10.7.4.3 Greenland Ice Sheet
The present SMB of Greenland is a net accumulation estimated as 0.6 mm yr–1 of sea level equivalent from a compilation of studies (Church et al., 2001) and 0.47 mm yr–1 for 1988 to 2004 (Box et al., 2006). In a steady state, the net accumulation would be balanced by calving of icebergs. General Circulation Models suggest that ablation increases more rapidly than accumulation with temperature (van de Wal et al., 2001; Gregory and Huybrechts, 2006), so warming will tend to reduce the SMB, as has been observed in recent years (see Section 4.6.3), and is projected for the 21st century (Section 10.6.4.1). Sufficient warming will reduce the SMB to zero. This gives a threshold for the long-term viability of the ice sheet because negative SMB means that the ice sheet must contract even if ice discharge has ceased owing to retreat from the coast. If a warmer climate is maintained, the ice sheet will eventually be eliminated, except perhaps for remnant glaciers in the mountains, raising sea level by about 7 m (see Table 4.1). Huybrechts et al. (1991) evaluated the threshold as 2.7°C of seasonally and geographically uniform warming over Greenland relative to a steady state (i.e. pre-industrial temperature). Gregory et al. (2004a) examine the probability of this threshold being reached under various CO2 stabilisation scenarios for 450 to 1000 ppm using TAR projections, and find that it was exceeded in 34 out of 35 combinations of AOGCM and CO2 concentration considering seasonally uniform warming, and 24 out of 35 considering summer warming and using an upper bound on the threshold.
Assuming the warming to be uniform underestimates the threshold, because warming is projected by GCMs to be weaker in the ablation area and in summer, when ablation occurs. Using geographical and seasonal patterns of simulated temperature change derived from a combination of four high-resolution AGCM simulations and 18 AR4 AOGCMs raises the threshold to 3.2°C to 6.2°C in annual- and area-average warming in Greenland, and 1.9°C to 4.6°C in the global average (Gregory and Huybrechts, 2006), relative to pre-industrial temperatures. This is likely to be reached by 2100 under the SRES A1B scenario, for instance (Figure 10.29). These results are supported by evidence from the last interglacial, when the temperature in Greenland was 3°C to 5°C warmer than today and the ice sheet survived, but may have been smaller by 2 to 4 m in sea level equivalent (including contributions from arctic ice caps, see Section 6.4.3). However, a lower threshold of 1°C (Hansen, 2005) in global warming above present-day temperatures has also been suggested, on the basis that global mean (rather than Greenland) temperatures during previous interglacials exceeded today’s temperatures by no more than that.
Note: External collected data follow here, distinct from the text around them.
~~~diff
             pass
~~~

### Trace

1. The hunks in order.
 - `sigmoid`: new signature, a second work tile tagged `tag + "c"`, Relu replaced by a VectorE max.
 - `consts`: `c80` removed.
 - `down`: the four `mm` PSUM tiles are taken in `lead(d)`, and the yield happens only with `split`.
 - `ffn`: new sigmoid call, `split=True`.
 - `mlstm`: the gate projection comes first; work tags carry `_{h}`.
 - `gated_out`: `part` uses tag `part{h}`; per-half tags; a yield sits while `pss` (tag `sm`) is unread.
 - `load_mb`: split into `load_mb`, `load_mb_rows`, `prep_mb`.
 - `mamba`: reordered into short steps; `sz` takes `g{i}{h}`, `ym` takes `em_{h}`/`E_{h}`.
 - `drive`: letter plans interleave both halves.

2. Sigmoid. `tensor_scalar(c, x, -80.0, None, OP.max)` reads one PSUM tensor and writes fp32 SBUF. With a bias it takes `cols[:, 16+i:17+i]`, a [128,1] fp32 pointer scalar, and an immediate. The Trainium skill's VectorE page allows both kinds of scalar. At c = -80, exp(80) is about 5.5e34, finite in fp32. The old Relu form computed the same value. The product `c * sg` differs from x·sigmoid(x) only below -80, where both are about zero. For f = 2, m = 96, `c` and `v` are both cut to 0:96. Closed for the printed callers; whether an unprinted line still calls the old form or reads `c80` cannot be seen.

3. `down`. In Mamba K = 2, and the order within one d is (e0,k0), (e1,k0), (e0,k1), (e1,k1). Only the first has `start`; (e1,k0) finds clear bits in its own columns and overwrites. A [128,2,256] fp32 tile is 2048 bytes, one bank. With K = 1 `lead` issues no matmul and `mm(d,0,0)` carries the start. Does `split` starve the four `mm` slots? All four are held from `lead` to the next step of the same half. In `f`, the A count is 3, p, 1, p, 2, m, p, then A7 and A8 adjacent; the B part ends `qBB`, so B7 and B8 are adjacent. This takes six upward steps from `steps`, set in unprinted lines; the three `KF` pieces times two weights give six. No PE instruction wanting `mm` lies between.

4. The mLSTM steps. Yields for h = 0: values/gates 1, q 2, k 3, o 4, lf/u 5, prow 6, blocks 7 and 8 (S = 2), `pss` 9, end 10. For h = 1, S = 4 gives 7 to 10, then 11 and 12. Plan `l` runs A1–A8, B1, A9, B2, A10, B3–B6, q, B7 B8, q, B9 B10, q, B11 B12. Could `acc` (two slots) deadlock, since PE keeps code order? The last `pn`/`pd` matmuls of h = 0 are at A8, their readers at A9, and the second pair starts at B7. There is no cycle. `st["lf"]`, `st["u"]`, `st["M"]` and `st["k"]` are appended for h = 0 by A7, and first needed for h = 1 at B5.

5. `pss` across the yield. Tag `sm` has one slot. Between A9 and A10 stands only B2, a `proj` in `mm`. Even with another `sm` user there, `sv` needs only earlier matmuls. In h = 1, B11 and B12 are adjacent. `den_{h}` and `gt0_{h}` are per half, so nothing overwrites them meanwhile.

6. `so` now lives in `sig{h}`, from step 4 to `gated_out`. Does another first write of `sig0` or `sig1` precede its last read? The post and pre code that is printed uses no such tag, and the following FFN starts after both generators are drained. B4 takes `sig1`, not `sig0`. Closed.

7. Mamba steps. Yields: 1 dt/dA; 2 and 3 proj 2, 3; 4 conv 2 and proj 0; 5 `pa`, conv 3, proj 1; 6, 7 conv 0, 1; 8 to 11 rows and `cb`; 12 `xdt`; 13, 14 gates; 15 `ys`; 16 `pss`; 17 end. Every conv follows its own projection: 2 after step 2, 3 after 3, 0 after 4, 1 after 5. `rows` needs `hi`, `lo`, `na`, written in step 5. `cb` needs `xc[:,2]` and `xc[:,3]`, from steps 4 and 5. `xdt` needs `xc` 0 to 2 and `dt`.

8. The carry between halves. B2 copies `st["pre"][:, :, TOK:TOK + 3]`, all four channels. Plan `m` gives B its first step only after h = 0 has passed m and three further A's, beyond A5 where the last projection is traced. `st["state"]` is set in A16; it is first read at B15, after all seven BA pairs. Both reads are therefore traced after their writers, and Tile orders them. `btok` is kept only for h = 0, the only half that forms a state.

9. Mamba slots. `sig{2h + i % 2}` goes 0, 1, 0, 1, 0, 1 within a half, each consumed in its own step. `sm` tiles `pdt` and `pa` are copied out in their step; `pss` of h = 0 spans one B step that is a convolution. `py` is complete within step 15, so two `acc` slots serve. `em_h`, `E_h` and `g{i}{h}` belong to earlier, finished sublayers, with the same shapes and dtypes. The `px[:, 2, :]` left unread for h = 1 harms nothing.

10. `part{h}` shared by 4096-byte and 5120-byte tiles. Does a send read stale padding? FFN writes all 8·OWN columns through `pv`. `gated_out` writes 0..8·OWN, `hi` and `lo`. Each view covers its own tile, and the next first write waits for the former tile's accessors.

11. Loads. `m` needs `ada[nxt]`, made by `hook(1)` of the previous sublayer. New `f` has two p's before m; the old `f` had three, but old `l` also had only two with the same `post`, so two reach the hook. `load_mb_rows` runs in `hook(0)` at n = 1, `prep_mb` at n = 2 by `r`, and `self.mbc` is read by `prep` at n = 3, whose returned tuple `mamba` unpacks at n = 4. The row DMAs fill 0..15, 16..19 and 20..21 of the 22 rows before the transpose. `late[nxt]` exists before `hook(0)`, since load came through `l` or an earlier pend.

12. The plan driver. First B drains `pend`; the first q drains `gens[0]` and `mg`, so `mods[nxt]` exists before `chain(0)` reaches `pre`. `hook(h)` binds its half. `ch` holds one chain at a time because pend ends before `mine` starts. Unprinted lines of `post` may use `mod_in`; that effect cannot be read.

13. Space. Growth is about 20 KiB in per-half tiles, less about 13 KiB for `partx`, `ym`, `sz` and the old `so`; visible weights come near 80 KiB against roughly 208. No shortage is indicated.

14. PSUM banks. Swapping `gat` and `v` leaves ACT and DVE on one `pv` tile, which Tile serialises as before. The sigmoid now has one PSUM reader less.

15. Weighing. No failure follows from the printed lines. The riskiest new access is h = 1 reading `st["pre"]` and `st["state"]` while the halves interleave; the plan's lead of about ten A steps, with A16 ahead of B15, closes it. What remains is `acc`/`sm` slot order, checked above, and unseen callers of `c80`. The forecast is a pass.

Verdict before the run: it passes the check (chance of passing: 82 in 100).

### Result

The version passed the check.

For stabilisation in 2100 with SRES A1B atmospheric composition, Greenland would initially contribute 0.3 to 2.1 mm yr–1 to sea level (Table 10.7). The greater the warming, the faster the loss of mass. Ablation would be further enhanced by the lowering of the surface, which is not included in the calculations in Table 10.7. To include this and other climate feedbacks in calculating long-term rates of sea level rise requires coupling an ice sheet model to a climate model. Ridley et al. (2005) couple the Greenland Ice Sheet model of Huybrechts and De Wolde (1999) to the UKMO-HadCM3 AOGCM. Under constant 4 × CO2, the sea level contribution is 5.5 mm yr–1 over the first 300 years and declines as the ice sheet contracts; after 1 kyr only about 40% of the original volume remains and after 3 kyr only 4% (Figure 10.38). The rate of deglaciation would increase if ice flow accelerated, as in recent years (Section 18.104.22.168). Basal lubrication due to surface melt water might cause such an effect (see Section 10.6.4.2). The best estimate of Parizek and Alley (2004) is that this could add an extra 0.15 to 0.40 m to sea level by 2500, compared with 0.4 to 3.2 m calculated by Huybrechts and De Wolde (1999) without this effect. The processes whereby melt water might penetrate through subfreezing ice to the bed are unclear and only conceptual models exist at present (Alley et al., 2005b).
Under pre-industrial or present-day atmospheric CO2 concentrations, the climate of Greenland would be much warmer without the ice sheet, because of lower surface altitude and albedo, so it is possible that Greenland deglaciation and the resulting sea level rise would be irreversible. Toniazzo et al. (2004) find that snow does not accumulate anywhere on an ice-free Greenland with pre-industrial atmospheric CO2, whereas Lunt et al. (2004) obtain a substantial regenerated ice sheet in east and central Greenland using a higher-resolution model.
Figure 10.38. Evolution of Greenland surface elevation and ice sheet volume versus time in the experiment of Ridley et al. (2005) with the UKMO-HadCM3 AOGCM coupled to the Greenland Ice Sheet model of Huybrechts and De Wolde (1999) under a climate of constant quadrupled pre-industrial atmospheric CO2.